Some common task specific and self-serve kiosk applications include:
Hotel check-in, flight check-in, community event check-in, healhcare check-in, and child-check-in are among dozens of kiosk check-in applications in common use. These kiosks typically have peripherals like a label printer, barcode scanner, and card reader for check-in verification and validation, but could also just be a touch screen with no additional peripherals.
Many companies require visitors to log in when they arrive, confirm their appointments, and to wear visitor badges while in the building. A kiosk can perform all of these tasks for the user including taking a picture of the user and even creating the visitor badge. A webcam, barcode scanner, card reader, and specialized printer can all be used by the kiosk for this application.
Access Control Kiosks
Access control and security kiosks are used to verify a user’s identity, and then allow access to a building, room, or other secure area. Gate control kiosks are outdoor kiosks that control gate access. These kiosks may have peripherals that include biometric scanning, such as fingerprint or palm, barcode and magnetic card readers, and cameras.

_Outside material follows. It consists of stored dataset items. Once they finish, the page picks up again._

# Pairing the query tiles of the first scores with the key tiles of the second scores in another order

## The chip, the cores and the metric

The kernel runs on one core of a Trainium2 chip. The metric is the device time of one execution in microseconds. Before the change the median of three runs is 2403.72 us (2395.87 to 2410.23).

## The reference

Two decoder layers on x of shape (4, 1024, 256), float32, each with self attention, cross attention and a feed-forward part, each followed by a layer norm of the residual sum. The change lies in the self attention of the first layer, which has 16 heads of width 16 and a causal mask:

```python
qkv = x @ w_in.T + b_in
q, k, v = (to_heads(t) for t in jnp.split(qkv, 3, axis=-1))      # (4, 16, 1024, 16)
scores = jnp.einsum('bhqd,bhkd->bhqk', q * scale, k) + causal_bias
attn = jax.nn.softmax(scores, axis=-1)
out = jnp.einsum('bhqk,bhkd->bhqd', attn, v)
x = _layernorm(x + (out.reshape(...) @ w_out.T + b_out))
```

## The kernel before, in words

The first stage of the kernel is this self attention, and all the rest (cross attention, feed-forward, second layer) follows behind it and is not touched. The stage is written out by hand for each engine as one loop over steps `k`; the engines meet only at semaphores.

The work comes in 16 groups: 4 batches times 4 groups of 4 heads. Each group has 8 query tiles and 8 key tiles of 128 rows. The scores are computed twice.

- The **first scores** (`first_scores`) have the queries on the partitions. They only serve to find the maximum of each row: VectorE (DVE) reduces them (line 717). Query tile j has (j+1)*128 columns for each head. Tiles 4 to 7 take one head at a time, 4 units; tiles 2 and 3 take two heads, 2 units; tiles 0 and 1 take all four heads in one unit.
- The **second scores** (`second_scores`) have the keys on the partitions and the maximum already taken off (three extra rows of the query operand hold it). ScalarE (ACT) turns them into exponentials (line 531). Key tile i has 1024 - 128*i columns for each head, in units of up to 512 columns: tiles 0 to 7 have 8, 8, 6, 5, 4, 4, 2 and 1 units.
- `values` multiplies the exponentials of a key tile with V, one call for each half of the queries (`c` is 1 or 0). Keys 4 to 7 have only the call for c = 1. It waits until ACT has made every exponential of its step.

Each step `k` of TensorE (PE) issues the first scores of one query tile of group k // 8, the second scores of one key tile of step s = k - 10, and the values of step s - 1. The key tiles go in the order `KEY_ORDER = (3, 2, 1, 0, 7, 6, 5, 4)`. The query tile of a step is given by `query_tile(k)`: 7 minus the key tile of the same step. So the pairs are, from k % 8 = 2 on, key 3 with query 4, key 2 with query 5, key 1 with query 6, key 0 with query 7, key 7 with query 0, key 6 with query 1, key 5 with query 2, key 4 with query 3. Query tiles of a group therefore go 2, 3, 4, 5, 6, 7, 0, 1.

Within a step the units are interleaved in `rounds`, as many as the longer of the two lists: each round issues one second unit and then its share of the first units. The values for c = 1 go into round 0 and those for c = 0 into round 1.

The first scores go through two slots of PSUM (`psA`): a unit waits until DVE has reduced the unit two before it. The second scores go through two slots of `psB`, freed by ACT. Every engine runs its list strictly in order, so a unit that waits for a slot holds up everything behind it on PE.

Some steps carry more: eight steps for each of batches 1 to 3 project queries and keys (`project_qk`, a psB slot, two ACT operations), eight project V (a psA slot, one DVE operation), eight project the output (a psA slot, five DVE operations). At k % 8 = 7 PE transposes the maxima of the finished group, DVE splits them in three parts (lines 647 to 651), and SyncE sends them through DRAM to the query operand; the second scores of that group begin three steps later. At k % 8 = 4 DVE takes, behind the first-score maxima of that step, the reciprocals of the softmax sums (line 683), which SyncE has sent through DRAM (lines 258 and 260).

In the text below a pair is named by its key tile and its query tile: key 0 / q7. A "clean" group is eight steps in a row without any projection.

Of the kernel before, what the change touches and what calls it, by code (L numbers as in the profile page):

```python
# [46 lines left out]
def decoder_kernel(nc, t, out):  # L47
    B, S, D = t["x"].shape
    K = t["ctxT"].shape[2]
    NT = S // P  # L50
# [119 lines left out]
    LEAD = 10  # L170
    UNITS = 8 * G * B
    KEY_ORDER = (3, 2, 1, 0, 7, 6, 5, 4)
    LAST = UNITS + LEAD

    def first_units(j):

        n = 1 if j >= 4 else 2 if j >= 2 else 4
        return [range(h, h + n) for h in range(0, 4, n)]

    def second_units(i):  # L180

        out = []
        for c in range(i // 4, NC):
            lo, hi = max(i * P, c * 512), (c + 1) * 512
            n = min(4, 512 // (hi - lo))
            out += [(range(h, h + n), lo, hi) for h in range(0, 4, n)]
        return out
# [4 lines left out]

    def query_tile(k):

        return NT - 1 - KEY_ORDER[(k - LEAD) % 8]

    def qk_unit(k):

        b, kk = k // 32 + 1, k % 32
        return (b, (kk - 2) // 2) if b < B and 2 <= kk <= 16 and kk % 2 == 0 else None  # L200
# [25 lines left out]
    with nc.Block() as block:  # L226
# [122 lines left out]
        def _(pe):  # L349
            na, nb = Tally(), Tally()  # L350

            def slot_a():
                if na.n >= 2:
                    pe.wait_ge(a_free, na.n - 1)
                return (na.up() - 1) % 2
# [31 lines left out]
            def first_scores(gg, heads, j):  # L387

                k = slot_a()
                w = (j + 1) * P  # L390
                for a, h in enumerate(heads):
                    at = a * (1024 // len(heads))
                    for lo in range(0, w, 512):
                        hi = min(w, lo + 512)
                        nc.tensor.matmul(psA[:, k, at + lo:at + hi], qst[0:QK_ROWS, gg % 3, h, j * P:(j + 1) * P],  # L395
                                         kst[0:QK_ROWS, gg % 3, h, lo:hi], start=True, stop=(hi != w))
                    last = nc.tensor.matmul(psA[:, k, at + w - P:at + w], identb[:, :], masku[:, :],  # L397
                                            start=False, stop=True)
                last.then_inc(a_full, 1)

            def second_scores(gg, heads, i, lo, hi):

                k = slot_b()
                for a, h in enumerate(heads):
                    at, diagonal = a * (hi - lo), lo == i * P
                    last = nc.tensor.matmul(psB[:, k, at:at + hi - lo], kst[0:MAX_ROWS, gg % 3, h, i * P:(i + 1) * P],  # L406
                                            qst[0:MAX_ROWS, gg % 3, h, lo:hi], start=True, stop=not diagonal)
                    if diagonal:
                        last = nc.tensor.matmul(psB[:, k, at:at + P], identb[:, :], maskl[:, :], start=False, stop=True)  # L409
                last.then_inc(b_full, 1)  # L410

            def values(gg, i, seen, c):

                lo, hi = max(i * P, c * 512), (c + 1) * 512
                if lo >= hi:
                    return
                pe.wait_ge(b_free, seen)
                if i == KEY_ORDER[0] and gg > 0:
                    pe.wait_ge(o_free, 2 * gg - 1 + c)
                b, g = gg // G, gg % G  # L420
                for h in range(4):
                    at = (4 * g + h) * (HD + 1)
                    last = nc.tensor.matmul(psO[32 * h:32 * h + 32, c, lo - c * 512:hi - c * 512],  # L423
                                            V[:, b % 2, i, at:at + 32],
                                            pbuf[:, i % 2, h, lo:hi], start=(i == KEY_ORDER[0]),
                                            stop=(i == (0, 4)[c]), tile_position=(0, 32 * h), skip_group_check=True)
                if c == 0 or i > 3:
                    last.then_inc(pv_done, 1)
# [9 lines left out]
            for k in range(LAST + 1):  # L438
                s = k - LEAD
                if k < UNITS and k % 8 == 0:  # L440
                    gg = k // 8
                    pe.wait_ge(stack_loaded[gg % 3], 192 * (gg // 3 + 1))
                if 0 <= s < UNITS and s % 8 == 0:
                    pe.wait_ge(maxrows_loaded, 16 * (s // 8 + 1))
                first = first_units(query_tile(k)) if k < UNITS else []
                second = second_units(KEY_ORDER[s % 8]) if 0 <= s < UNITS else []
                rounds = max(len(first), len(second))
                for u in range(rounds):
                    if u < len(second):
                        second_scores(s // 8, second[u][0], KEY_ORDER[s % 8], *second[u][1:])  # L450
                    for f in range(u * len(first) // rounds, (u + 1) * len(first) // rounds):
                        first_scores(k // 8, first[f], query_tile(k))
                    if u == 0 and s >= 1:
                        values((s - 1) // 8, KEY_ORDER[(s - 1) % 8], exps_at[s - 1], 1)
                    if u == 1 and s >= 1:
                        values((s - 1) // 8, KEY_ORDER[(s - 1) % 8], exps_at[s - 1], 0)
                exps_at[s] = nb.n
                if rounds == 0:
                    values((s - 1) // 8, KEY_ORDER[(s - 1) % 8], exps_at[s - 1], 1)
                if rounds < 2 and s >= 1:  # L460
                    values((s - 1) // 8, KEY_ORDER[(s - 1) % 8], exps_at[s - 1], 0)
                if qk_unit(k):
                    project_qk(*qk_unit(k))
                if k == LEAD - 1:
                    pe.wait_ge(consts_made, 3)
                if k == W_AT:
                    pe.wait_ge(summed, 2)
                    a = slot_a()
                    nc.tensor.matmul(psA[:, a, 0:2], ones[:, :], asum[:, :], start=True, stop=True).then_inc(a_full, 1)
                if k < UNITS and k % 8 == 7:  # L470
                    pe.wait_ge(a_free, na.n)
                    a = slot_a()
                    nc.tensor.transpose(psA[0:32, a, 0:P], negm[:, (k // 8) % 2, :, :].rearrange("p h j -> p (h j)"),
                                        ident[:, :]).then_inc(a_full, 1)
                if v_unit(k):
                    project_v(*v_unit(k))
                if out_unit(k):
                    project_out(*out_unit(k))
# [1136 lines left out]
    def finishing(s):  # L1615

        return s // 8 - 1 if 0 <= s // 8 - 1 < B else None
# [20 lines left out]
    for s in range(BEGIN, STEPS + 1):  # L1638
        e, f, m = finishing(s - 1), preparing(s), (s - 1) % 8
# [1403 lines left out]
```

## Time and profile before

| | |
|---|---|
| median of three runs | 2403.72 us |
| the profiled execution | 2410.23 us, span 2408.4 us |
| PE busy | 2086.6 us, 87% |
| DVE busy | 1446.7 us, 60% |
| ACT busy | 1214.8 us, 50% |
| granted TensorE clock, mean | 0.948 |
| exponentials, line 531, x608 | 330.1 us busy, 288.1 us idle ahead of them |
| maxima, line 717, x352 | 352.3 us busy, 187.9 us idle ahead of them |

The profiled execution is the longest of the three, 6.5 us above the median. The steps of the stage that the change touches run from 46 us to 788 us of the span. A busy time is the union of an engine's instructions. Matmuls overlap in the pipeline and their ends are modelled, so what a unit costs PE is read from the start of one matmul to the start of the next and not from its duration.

Accepting payments is a natural self-service application for kiosks. If a website can accept a payment, so can a remote kiosk. Usually a credit card reader is used for most applications, but a bill acceptor can also be used and even more exotic peripherals such as check readers and bill recyclers can also be used in the high-end machines. Bill payment kiosks with these kinds of peripherals need to have specific software developed exclusively for their use.
Donation kiosks are another form of payment kiosk. Typically a donation kiosk is simpler, and most commonly may only use a card reader to accept the donation.
Point of Care Kiosks
Used in hospitals and assisted living facilities and retirement homes, point of care kiosks, or POC, are typically mounted on walls in hallways to document patient ADLs (Activities of Daily Living) and pertinent care for Medicare billing and to retain accreditation and rating.